(668f) A Microfluidics-Based Approach to Model Drug Transport across 2D and 3D Biological Barriers | AIChE

(668f) A Microfluidics-Based Approach to Model Drug Transport across 2D and 3D Biological Barriers

Authors 

Qi, Q. M. - Presenter, Harvard University
Mitragotri, S., Harvard University
Most advanced therapeutics including proteins, peptides, nucleic acids and nanoparticles are administered via subcutaneous or intravenous injections. While these routes offer a logical entry point in the body, injected drugs must overcome numerous biological transport barriers to reach their intended target site. Animal testing is the gold standard of evaluating drug performance in pre-clinical research, but distinguishing delivery efficiency from drug efficacy is not trivial in such complex biological environment in vivo. On the other hand, traditional in vitro models such as the transwell plate often oversimplify the problem to a basic geometry and static flow conditions. Microfluidic devices can address these issues by capturing essential cellular activities in a controlled manner. In this talk, we discuss how to construct cell monolayers (2D) and cell networks (3D) on a chip with proper flow conditions to study the fate of drugs administered via injections.

Using a microfluidic chip, we created multiple cellular transport barriers that capture diffusion as well as flow-related transport barriers encountered by drugs after injections including diffusion across multi-component cell layers, vascular flow and adhesion to endothelium, among others.

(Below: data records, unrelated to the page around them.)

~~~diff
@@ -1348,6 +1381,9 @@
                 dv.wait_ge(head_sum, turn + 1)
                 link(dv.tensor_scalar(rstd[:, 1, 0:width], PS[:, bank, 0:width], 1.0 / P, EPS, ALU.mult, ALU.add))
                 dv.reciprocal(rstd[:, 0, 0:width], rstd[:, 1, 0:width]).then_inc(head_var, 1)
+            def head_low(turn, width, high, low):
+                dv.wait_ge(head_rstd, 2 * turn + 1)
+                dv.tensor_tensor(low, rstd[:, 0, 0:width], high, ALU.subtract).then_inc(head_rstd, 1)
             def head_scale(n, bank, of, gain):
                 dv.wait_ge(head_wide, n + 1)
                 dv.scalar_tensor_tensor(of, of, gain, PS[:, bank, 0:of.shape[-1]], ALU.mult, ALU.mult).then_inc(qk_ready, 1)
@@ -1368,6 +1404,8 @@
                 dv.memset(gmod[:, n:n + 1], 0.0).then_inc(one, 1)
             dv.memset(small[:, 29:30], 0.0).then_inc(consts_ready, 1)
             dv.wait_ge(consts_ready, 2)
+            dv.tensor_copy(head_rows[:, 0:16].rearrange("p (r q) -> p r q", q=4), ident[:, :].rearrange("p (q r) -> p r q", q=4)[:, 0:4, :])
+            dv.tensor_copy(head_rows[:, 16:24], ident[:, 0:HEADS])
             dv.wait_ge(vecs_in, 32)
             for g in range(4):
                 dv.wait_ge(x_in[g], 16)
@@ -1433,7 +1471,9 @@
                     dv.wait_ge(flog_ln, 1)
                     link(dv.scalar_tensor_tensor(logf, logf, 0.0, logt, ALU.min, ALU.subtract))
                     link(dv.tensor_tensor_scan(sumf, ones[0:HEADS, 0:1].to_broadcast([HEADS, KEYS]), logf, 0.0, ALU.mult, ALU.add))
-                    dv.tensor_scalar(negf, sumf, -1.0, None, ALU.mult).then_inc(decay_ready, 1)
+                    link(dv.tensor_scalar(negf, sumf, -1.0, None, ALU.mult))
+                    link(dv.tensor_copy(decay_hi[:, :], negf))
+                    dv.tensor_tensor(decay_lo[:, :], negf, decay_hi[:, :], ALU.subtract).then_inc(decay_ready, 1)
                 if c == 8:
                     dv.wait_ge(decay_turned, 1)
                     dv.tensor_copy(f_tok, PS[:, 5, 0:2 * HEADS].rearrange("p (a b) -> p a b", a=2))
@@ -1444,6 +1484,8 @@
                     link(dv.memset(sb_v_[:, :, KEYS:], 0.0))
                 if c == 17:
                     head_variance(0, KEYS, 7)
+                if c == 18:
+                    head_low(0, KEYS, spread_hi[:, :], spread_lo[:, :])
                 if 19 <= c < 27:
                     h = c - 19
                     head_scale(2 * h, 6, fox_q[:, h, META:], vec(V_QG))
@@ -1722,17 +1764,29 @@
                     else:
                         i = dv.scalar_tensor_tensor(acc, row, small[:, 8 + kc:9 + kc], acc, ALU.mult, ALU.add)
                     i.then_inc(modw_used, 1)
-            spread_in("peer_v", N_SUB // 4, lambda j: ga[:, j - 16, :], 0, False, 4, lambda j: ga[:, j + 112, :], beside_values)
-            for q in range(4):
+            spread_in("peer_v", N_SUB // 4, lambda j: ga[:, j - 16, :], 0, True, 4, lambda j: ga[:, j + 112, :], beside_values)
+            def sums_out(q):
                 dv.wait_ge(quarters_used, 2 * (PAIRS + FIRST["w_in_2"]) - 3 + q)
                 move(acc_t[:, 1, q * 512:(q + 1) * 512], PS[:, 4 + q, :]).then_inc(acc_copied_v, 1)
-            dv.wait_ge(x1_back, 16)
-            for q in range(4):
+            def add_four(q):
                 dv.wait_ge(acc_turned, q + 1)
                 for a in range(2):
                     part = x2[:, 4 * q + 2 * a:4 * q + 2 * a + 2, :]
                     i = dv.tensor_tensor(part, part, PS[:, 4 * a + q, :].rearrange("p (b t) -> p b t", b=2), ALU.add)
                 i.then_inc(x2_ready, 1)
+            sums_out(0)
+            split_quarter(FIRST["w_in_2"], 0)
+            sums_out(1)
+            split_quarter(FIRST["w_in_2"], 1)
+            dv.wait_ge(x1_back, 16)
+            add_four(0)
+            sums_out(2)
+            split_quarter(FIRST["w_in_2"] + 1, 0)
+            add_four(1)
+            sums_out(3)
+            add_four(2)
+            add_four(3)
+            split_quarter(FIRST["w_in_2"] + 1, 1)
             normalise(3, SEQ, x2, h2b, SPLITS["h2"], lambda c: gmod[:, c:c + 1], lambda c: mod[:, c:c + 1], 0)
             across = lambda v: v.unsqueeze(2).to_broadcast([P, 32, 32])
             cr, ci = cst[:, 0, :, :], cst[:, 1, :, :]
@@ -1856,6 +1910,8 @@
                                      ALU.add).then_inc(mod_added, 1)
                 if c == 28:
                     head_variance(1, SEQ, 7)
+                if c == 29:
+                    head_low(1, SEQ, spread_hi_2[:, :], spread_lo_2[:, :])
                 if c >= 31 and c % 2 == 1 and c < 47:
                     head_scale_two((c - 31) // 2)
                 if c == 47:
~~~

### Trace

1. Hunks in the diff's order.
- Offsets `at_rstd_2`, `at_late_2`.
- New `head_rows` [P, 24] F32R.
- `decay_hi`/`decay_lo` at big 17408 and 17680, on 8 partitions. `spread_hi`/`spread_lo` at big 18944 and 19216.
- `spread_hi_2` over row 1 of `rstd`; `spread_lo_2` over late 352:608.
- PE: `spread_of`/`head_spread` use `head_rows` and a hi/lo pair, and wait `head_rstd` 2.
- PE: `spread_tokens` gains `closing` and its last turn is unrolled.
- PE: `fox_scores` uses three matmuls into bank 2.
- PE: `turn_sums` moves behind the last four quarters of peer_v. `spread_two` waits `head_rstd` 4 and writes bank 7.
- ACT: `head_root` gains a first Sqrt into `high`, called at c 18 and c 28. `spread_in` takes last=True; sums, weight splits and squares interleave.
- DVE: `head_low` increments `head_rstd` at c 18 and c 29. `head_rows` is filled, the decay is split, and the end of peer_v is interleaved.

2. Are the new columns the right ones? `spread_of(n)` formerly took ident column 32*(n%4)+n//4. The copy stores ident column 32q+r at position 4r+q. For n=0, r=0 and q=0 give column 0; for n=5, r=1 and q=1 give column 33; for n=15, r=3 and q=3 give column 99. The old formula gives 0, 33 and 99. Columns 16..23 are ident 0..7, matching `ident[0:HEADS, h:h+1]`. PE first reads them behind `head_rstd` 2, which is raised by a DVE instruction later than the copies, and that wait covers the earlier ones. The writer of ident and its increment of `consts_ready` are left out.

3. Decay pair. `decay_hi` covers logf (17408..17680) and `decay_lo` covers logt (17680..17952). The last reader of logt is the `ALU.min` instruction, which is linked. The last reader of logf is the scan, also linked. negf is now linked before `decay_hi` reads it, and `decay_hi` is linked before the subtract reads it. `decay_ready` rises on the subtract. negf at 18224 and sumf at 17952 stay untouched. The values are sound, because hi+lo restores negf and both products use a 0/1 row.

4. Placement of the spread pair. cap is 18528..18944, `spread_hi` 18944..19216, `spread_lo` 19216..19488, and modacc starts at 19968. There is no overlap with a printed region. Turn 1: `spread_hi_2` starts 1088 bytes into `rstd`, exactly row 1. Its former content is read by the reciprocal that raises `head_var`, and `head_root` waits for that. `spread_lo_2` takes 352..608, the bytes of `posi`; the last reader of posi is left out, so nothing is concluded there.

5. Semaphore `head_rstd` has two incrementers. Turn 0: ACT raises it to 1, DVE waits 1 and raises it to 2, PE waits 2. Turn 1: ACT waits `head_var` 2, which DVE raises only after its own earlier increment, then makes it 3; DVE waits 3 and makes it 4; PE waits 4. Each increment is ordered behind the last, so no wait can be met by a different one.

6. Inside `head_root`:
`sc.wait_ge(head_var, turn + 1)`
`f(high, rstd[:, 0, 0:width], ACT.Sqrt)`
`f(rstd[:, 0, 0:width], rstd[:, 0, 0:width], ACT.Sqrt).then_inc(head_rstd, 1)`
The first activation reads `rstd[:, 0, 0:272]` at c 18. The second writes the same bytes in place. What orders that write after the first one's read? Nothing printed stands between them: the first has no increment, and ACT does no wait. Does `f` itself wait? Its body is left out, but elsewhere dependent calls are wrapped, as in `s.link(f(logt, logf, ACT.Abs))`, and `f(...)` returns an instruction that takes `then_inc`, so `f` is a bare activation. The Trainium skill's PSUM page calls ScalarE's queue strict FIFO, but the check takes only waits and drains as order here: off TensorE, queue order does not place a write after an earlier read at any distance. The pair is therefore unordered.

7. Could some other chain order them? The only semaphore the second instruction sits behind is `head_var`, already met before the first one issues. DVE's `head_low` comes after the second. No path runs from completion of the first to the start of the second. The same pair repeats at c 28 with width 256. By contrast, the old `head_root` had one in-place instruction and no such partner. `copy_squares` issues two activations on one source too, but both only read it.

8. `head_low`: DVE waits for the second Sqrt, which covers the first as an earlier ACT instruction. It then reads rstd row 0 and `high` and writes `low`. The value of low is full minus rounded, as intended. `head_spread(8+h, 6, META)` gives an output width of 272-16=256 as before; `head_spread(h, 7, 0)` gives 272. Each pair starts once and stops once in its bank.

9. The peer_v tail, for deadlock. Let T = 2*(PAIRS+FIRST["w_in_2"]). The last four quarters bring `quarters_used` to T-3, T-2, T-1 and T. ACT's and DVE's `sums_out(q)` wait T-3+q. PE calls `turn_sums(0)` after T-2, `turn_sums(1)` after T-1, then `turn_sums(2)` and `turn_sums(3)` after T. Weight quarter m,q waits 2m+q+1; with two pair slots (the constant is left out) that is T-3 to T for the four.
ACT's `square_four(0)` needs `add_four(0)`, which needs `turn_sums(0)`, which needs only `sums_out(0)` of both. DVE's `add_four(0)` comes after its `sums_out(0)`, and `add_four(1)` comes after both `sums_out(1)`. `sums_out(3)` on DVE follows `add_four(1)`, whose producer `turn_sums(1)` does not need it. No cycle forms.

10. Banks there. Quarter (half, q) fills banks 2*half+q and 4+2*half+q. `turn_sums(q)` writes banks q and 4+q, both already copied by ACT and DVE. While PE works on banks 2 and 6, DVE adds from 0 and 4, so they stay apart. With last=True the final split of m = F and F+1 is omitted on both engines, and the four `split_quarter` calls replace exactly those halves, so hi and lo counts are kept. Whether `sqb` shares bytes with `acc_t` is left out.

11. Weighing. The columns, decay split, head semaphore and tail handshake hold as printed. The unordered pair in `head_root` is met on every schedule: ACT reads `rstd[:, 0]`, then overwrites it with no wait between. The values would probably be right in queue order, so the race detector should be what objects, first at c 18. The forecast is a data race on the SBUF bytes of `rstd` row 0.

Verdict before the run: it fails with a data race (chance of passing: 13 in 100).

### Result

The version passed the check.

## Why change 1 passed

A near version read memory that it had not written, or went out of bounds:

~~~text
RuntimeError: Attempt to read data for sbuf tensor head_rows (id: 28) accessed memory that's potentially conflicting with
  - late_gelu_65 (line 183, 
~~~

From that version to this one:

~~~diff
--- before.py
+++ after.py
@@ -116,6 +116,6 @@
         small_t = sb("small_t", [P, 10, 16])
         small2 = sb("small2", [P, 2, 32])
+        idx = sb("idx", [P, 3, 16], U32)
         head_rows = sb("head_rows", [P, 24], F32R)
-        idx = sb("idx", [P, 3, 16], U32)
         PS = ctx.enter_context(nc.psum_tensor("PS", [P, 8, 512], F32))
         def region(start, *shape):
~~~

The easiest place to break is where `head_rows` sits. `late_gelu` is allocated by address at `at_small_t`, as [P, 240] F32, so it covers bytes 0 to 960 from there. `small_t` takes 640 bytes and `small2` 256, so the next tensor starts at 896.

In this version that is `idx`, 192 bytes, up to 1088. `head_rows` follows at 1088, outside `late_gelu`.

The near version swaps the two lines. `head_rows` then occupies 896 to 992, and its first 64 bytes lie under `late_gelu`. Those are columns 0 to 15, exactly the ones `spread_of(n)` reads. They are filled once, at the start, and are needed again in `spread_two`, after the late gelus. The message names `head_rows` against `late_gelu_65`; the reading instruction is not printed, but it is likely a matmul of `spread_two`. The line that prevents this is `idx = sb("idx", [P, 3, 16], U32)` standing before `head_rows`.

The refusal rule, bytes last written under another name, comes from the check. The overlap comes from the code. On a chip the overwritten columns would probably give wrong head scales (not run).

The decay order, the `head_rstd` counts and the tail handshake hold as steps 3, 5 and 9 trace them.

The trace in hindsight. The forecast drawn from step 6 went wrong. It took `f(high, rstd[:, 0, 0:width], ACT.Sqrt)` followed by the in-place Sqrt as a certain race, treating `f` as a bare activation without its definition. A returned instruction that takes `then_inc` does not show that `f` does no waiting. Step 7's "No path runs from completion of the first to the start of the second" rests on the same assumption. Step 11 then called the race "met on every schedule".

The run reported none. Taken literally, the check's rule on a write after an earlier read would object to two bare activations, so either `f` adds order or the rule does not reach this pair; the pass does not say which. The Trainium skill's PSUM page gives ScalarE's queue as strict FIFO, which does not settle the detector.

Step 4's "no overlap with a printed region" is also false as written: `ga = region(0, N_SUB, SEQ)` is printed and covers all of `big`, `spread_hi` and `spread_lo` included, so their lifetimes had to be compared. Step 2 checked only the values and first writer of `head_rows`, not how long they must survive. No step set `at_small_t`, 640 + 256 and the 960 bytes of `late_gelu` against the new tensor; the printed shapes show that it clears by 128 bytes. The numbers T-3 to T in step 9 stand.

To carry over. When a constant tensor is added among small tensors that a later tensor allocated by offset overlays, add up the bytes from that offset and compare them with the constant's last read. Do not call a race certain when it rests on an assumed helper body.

To quantify transport, we utilized fluorescent imaging techniques to determine concentration fields for solution-based drugs and number densities for particle-based drugs. Depending on the drug carrier used, we observed various responses of drugs interacting with cellular barriers. Thus, we can not only evaluate drug transport efficiencies, but also investigate their mechanism of action and gain fundamental understandings of the delivery process.